I love both approaches. ;)
robc04
4571
I’d agree that Bethesda’s approach could be awesome if the way the world responded to you was more fleshed out. If you could be the character of your choosing and have the people of the world react in a believable way based on you actions, that would be awesome. Sure there may be things to make one faction like you more or less, but the world feels very broad but shallow.
That doesn’t mean exploring Skyrim can’t be rewarding in its own way, but it always feels like a movie set where there is an initial appearance of detail and depth, but then you realize there are just cardboard cutouts where you thought there were people with depth. That said, the actual physical world of Skyrim is incredible.
JeffL
4572
Yeah, I think the reason it works better in some ways in Fallout - I’m not the savior of the world like in Skyrim. I’m just some loner guy wandering the world, No reason everyone in the Fallout world should know who I am.
I loved Skyrim, but let’s face it, you’re practically a god who saved the world. You shouldn’t be able to go anywhere or approach anyone without being treated with awe, especially later in the game,
Bethesda’s level designers and their workflow are world-class.
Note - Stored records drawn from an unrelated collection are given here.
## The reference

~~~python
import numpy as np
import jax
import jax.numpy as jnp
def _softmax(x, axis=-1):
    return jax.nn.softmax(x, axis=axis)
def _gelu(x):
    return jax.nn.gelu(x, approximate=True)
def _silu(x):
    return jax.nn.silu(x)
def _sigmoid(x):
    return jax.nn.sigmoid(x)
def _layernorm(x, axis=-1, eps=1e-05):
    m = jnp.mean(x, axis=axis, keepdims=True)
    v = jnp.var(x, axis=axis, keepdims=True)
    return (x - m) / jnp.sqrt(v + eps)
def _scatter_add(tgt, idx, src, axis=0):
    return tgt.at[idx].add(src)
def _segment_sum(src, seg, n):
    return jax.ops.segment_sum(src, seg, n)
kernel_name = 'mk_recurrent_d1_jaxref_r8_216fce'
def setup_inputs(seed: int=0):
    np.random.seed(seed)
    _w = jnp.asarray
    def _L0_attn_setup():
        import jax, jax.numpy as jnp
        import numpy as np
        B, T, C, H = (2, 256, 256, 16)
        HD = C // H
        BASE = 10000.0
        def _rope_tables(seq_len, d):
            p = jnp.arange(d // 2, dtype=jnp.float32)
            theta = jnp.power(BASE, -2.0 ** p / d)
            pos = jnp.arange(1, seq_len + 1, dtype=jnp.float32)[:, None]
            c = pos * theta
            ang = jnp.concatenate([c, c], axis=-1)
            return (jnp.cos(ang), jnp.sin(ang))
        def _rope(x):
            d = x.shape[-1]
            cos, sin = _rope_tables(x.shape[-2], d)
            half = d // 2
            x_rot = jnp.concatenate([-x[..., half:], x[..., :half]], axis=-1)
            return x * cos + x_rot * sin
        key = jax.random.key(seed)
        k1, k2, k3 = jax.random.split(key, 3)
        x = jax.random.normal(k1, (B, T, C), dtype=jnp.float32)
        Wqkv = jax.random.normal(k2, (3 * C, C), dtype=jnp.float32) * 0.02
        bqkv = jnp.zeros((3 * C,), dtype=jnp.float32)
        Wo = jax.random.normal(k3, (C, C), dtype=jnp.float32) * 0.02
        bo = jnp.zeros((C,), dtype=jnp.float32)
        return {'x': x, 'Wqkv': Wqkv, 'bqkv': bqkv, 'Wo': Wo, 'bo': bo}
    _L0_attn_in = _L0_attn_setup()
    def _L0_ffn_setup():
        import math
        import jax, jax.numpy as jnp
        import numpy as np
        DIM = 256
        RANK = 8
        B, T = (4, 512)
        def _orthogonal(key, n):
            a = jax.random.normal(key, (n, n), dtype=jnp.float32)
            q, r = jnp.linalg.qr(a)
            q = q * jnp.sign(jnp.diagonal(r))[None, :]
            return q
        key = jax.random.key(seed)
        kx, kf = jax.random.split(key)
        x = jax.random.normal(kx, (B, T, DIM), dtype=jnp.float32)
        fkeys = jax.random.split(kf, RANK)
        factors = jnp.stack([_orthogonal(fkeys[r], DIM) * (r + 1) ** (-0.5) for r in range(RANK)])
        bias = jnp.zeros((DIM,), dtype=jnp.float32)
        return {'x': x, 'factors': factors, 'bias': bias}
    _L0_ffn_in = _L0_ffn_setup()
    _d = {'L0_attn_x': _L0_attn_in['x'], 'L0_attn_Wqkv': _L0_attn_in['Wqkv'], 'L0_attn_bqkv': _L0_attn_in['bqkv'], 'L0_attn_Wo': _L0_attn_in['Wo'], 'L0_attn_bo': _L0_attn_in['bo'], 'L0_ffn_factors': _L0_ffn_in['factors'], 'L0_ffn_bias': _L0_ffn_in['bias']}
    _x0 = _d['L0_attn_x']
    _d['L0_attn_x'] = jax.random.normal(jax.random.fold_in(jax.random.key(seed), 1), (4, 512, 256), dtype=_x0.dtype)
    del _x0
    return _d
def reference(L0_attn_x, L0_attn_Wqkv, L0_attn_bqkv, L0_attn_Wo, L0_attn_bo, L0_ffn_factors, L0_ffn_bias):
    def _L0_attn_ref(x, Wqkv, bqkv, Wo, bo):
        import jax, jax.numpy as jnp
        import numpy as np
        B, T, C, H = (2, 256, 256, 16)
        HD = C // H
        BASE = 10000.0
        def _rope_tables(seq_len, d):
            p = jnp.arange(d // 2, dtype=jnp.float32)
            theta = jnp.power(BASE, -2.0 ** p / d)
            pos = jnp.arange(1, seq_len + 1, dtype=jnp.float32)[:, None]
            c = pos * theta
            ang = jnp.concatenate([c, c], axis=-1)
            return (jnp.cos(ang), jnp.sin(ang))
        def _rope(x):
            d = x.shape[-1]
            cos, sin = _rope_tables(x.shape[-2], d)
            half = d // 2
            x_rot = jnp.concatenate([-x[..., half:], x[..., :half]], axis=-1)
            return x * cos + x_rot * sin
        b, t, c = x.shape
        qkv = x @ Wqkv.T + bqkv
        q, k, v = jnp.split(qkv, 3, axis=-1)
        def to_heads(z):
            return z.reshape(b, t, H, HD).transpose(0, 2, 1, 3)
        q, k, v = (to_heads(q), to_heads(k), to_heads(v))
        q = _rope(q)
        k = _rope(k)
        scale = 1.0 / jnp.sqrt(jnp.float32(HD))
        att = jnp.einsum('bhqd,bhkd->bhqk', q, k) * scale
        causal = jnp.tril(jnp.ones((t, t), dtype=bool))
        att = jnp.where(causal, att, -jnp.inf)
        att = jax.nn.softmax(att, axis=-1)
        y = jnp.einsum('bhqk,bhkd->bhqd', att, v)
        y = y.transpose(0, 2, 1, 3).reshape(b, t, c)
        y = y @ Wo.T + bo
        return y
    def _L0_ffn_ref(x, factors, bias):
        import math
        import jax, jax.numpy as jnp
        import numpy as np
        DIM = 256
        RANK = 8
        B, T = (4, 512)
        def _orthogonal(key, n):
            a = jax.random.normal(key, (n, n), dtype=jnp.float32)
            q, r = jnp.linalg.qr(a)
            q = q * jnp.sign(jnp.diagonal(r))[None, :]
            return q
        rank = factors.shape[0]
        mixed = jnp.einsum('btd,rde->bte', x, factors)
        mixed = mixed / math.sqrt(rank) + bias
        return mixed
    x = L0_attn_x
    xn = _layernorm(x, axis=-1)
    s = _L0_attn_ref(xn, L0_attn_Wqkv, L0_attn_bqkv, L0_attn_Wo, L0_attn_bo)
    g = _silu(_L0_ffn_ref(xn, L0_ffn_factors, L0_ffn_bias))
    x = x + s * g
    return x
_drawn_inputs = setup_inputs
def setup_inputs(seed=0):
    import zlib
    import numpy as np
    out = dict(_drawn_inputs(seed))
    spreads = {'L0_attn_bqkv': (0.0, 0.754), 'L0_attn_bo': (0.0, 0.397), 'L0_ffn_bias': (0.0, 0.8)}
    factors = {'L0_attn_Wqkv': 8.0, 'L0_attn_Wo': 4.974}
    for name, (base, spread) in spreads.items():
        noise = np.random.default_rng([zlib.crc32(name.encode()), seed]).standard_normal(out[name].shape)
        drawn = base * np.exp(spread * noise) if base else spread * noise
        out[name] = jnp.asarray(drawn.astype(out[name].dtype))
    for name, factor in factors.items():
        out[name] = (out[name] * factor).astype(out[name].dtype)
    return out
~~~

Everyone else there, unfortunately, seems to be just above modder-level quality.
Yeah, I was wondering about this. It would be really interesting to see how they organized it and then more importantly tested it.
I know 7 or 8 years ago I thought horse armor, micro transactions and DLC was The Devil. Now I see games as a service, don’t blink an eye at the new model. And I would be really excited for them to announce an additional DLC for FO4. What a weird world it has become. :)
So, 468 hours and another main quest run finished. This time, I chose the Institute again, as really, it’s the best long-term solution especially if I’m in charge. I just wish the there was actual RPG stuff that would let me shape this the way I want it, but w/e. I’ve done the other options in the past, but none of them really worked well for me either, especially the insistence on leaving a huge radioactive crater in the center of Boston. Not to mention the logical and philosophical problems of the Railroad’s approach, and the crypto-fascism of the BoS.
I do have to say Strong may well have the best lines of any NPC companions.
ShivaX
4576
The Bozar disagrees. But it also didn’t require it’s own separate skill for no good reason.
I tried some Survival but while I appreciate some of the aspects of the increased difficulty, having to constantly manage food and drink sucks, in any game that has it. So I think I’ll ditch that.
I’ve considered it as well but no fast travel would seem to be a recipe for tediousness since getting to the good stuff at all the POI’s would really be an arduous process. A lot of the quests require criss cross map traversal especially the radiant ones. I’ve got a railroad radiant quest that wants me to go to Far Harbor to clear out a safe house and I’ve barely scratched the surface of the game.